Les immeubles mélangent le plus généralement des locaux à usage d’habitation, des bureaux, et des commerces au rez-de-chaussée. Ils sont de la 4ème catégorie, c’est-à-dire un établissement comprenant entre 20 à 300 personnes, selon l’article R 93 du Code de la construction. Le système est simple pour les agents de la mairie : les dossiers simples se font de plus en plus rares. ‘‘Quand il y a une demande (d’autorisation de construire) pour deux étages, c’est sûr que c’est un privé qui veut en faire quelque chose de familial. Sinon, ce sont les promoteurs immobiliers pour la plupart. Beaucoup d’entreprises sénégalaises dirigées par des Sénégalais ont pignon sur rue au Point E’’, détaille l’adjoint au maire.

Paradis perdu

L’autre problème, ce sont ces immensités architecturales qui côtoient les maisons basses. Beaucoup de résidents déplorent le non-respect de certaines servitudes de mitoyenneté, et des désagréments qu’entraînent ces travaux.  ‘‘Quand on vous met une tonne de béton devant chez vous ou que l’on vous y crée des mares d’eau, en travaillant la nuit, pour une population assez âgée,  ou qu’on travaille sans filets de protection où une brique peut tomber sur votre maison, vous êtes forcément obligé de taper sur la table’’, peste le riverain et fonctionnaire retraité Abdoul Basse. Ce septuagénaire de regretter le paradis perdu du Point E lorsqu’il avait vraiment le statut de quartier résidentiel. 

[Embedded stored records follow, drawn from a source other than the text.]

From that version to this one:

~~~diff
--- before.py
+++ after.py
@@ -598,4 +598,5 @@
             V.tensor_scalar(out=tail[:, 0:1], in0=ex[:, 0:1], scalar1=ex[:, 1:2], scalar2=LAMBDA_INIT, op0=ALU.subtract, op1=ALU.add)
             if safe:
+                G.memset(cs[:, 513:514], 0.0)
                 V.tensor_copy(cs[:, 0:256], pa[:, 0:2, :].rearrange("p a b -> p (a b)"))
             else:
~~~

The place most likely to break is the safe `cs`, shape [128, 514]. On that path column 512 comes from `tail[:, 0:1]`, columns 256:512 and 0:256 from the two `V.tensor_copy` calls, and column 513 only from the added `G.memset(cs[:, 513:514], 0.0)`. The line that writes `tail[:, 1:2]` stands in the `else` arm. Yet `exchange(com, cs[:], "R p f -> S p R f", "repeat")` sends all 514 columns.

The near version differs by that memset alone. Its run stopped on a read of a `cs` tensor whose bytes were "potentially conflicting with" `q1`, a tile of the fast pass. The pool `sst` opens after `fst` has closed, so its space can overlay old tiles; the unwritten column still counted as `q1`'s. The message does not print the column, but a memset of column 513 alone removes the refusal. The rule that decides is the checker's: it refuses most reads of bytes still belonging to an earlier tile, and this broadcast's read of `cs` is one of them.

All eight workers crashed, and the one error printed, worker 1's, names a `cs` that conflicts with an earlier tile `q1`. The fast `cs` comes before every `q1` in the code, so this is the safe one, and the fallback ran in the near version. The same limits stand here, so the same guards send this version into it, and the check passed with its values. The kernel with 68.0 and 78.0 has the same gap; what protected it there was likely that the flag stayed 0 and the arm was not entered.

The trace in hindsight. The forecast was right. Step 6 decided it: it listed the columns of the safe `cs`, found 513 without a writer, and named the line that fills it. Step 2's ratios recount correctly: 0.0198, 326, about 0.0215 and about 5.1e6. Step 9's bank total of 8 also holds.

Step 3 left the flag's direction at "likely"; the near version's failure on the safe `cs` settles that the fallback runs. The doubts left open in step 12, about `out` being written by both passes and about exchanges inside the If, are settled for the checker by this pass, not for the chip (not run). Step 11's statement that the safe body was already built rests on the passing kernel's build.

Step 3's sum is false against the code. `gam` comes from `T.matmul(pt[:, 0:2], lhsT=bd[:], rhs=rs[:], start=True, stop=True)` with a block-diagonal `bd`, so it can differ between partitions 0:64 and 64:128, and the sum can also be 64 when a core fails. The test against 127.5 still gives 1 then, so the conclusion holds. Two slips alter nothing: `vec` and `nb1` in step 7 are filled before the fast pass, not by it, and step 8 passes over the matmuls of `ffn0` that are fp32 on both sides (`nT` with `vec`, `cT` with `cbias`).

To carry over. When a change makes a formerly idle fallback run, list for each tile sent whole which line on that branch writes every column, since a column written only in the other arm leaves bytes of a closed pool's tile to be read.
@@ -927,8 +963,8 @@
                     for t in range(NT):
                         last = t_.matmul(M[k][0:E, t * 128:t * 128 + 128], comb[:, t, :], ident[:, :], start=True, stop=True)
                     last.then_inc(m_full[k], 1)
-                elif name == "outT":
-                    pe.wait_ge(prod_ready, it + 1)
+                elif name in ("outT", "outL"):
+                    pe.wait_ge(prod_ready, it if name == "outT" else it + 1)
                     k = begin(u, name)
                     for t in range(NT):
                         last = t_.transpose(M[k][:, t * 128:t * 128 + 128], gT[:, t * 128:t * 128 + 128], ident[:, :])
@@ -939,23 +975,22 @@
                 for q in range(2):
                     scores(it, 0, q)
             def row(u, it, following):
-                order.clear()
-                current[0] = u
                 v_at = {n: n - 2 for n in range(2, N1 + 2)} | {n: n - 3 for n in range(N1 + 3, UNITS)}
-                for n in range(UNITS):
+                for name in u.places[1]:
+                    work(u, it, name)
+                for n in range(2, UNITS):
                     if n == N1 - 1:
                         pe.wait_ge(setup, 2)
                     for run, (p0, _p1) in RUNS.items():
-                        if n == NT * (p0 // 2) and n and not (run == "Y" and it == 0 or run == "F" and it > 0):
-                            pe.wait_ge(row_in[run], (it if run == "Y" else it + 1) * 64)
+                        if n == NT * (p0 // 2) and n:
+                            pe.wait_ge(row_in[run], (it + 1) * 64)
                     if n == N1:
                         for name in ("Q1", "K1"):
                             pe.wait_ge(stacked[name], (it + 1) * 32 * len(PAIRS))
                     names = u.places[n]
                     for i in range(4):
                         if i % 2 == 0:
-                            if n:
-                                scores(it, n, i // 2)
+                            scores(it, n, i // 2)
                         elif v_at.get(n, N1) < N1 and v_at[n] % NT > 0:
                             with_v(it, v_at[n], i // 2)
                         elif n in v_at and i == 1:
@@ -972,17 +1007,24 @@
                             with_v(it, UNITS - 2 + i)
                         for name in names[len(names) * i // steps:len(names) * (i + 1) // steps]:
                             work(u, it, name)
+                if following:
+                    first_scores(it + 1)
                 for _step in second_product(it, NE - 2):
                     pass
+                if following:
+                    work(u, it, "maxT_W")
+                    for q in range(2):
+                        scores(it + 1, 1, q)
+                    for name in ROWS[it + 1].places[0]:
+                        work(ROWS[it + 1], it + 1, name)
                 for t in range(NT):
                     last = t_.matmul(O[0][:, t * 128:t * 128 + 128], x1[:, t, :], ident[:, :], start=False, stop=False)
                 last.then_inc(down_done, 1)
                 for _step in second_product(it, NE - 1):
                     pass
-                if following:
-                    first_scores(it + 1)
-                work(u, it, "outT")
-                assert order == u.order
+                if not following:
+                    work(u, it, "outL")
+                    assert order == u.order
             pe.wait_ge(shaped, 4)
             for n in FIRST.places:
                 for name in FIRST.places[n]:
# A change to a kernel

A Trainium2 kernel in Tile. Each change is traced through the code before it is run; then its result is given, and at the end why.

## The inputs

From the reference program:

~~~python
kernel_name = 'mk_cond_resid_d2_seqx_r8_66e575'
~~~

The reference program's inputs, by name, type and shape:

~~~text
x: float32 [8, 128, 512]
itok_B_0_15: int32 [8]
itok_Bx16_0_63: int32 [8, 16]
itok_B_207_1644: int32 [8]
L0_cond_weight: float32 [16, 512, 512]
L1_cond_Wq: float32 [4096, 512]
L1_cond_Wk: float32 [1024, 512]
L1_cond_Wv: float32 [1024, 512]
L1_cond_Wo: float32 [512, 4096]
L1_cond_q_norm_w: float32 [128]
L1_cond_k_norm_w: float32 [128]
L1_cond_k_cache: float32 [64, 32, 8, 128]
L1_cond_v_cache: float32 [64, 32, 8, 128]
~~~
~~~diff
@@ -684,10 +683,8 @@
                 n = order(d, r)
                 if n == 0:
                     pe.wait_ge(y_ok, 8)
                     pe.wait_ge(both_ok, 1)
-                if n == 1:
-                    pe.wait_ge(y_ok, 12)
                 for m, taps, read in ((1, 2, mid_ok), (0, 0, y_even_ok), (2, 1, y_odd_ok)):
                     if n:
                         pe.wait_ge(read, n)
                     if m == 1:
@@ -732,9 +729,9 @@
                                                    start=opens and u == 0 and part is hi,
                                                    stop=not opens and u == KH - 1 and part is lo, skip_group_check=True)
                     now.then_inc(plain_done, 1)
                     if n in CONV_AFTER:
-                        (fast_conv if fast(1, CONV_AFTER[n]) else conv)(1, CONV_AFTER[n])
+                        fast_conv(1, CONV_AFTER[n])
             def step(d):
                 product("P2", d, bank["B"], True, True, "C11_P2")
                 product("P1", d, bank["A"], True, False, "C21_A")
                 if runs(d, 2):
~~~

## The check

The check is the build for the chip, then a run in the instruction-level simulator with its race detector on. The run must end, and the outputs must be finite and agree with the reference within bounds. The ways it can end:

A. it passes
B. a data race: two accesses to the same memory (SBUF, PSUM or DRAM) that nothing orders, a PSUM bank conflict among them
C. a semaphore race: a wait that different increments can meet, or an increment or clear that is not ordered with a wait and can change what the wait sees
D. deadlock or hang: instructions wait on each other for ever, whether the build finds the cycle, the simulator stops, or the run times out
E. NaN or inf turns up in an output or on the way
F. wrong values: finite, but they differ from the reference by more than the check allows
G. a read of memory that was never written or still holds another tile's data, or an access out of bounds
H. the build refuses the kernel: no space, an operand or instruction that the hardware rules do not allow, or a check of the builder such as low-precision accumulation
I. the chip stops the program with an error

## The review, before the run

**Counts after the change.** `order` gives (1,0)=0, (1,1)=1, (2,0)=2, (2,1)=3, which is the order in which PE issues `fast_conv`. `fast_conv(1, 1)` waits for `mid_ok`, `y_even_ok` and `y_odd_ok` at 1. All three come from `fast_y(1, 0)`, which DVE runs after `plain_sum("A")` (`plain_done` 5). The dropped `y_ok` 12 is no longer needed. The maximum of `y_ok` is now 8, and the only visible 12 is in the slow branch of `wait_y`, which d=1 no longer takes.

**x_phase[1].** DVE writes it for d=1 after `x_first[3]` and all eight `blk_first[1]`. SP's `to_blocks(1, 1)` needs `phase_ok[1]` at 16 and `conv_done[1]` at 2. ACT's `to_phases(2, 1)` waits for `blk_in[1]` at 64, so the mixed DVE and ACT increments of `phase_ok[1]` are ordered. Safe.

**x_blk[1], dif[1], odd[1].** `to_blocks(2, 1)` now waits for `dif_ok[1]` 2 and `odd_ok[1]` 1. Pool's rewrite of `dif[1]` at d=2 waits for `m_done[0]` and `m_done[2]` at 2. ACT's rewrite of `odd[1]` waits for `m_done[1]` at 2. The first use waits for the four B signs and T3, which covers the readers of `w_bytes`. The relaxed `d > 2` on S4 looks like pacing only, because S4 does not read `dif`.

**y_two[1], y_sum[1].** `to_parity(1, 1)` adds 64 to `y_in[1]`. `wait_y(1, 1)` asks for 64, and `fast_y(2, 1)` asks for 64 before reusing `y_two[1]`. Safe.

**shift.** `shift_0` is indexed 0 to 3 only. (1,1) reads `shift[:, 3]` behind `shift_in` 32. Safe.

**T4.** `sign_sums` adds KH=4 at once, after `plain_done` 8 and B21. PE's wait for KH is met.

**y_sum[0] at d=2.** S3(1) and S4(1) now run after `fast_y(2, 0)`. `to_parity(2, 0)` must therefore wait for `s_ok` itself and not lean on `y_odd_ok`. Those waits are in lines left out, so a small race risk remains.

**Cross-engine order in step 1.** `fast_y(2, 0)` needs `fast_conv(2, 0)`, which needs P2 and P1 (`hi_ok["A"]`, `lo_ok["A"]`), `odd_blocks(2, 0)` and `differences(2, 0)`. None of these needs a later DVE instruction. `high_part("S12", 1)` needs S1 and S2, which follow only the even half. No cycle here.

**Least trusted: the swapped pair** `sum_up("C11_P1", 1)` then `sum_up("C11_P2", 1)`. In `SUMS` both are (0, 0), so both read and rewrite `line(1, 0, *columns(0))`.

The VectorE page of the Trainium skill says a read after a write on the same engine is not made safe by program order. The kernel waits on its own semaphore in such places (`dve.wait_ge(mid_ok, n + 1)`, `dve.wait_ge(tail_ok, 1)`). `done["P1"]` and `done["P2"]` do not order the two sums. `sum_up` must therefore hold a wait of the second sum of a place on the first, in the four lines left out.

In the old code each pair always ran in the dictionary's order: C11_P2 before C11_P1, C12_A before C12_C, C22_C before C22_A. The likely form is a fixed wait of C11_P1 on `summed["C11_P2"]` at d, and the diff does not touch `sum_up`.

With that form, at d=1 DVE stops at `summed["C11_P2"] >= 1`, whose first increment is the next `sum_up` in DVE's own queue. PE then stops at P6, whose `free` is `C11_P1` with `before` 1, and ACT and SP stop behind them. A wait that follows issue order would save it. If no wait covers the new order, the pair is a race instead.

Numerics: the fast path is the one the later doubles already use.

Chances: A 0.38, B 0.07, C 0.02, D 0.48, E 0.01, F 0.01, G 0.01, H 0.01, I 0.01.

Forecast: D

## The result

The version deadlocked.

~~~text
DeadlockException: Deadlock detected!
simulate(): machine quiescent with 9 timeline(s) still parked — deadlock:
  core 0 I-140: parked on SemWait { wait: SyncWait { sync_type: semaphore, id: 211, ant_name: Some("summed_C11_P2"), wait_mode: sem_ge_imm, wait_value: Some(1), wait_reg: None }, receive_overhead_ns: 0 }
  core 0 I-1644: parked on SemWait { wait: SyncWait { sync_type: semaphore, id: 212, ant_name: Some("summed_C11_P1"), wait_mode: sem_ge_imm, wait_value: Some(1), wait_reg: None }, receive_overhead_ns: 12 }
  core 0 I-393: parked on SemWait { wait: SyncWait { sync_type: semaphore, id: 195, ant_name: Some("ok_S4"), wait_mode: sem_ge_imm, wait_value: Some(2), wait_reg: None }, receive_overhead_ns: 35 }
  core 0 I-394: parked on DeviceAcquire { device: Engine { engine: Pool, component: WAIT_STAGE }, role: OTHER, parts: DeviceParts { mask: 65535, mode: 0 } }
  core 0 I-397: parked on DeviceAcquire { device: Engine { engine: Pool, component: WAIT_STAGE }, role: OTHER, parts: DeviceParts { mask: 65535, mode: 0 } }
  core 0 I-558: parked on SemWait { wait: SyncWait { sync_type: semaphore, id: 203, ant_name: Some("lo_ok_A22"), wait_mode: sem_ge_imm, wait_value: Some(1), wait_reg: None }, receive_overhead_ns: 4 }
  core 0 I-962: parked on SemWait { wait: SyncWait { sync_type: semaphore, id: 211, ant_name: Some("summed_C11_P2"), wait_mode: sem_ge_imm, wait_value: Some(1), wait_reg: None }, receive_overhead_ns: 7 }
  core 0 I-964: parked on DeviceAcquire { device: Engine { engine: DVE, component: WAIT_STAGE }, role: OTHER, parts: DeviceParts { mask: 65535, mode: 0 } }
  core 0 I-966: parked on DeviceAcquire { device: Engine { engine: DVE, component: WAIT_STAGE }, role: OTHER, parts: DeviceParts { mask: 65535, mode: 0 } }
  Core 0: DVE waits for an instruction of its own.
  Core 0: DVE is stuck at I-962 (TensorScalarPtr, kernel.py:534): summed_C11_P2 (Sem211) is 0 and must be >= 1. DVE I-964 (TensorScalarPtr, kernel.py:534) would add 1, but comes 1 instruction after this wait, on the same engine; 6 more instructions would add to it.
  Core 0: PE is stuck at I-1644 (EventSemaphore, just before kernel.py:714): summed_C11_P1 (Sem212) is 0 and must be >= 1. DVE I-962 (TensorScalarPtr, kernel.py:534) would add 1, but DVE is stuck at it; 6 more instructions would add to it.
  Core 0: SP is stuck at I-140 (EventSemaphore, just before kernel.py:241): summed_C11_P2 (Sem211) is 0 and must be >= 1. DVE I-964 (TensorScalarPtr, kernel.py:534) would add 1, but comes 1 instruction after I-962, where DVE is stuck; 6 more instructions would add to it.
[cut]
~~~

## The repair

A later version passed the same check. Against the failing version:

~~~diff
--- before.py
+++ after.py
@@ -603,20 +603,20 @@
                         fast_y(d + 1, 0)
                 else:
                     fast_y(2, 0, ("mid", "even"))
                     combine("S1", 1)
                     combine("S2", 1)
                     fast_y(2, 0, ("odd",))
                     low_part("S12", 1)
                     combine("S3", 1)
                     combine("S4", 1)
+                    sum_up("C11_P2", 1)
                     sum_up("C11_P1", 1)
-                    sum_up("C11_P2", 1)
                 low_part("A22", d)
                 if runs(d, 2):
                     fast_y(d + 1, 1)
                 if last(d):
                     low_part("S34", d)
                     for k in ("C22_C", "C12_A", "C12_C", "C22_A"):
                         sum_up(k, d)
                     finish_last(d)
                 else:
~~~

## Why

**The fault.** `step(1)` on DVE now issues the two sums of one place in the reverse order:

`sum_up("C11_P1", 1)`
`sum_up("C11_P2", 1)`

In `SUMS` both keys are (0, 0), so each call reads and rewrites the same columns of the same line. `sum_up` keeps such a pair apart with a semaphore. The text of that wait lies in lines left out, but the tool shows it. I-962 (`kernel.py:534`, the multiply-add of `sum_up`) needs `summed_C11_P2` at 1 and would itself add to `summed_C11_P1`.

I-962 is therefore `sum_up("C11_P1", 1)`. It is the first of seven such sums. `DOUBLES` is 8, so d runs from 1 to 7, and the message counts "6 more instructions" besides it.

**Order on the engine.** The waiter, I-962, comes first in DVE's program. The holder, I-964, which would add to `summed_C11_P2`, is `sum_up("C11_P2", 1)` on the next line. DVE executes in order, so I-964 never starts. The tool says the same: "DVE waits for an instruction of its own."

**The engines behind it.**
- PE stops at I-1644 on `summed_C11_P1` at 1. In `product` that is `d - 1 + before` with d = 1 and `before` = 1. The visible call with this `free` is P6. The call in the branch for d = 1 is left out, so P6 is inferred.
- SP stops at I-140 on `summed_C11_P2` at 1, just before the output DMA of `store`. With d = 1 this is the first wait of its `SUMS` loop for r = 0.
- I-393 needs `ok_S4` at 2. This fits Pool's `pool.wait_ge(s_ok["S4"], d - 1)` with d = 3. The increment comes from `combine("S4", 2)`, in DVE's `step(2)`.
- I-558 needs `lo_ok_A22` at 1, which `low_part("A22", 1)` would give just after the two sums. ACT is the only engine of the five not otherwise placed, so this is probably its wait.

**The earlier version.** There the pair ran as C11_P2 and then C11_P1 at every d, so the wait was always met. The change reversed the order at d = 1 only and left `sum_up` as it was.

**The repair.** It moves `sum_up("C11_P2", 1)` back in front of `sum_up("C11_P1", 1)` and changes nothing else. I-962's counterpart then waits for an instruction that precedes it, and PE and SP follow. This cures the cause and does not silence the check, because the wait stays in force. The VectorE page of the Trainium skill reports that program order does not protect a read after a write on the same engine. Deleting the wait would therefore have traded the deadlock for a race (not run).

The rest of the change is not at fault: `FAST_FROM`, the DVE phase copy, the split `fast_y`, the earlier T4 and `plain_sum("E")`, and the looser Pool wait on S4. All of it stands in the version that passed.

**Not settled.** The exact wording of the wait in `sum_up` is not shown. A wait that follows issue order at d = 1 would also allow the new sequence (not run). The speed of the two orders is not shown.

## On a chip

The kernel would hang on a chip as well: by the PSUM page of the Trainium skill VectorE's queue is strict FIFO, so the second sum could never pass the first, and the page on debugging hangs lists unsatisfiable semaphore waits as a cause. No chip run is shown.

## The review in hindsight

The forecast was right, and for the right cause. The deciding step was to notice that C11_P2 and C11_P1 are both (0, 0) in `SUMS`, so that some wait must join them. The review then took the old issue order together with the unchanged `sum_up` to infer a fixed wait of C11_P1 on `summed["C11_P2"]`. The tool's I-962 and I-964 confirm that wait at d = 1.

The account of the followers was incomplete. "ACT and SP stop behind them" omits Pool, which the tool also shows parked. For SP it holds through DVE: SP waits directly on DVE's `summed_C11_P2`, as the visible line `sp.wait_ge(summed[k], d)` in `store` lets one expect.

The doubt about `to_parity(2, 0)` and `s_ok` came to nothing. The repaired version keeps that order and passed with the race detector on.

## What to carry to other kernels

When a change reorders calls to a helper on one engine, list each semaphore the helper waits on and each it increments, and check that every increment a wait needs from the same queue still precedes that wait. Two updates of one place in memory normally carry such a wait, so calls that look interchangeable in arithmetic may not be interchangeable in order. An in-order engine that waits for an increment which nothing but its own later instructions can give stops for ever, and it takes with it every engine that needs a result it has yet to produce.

‘‘Il n’y a qu’à regarder. A la limite le Point E est devenu presque le centre-ville de Dakar. Vous avez toutes les commodités qui en font une ville. Avant, quand vous vouliez manger un chawarma, il fallait aller dans le Plateau, maintenant à chaque coin de rue, vous pouvez en trouver’’, proteste-t-il avec résignation, légèrement agacé par l’invasion de ‘’son temple résidentiel’’ par les marchands. Pour lui, la dégradation progressive du cadre de vie doit beaucoup au laxisme des autorités sous le régime libéral.

L’homme en sabador gris de regretter une loi sous Senghor qui fixait un seuil de trois étages qu’on ne pouvait pas dépasser, mais qui a disparu sous le règne d’Abdoulaye Wade. Pour les autorités locales, la situation est révoltante puisqu’elles sont légalement désarmées pour faire face à un tel cas de figure. ‘‘On a des réclamations de gens qui se sentent agressés dans leur espace intime avec les constructions de huit à dix étages qui surplombent leurs maisons.

Nous recevons des plaintes. Nous essayons de trouver un terrain d’entente avec des visites sur le chantier car le bruit, l’empiètement et tous les désagréments que subissent les populations nous regardent au premier chef’’, explique pour sa part l’adjoint au maire, Cheikh Guèye. Lui-même en tant que résident ‘autochtone’ du quartier trouve les complaintes de ses ‘’voisins’’ totalement justifiées. Mais par-dessus tout, ce sont les interactions sociales du Point E des temps anciens qui lui manquent. ‘‘Nous avons grandi ici. Il se trouve que les gens qui habitent dans les immeubles ne nous connaissent pas. Ceux qui viennent pour le travail rentrent après 18 heures. Ils n’ont pas besoin de nous connaître non plus’’, se désole M. Guèye, le rire jaune.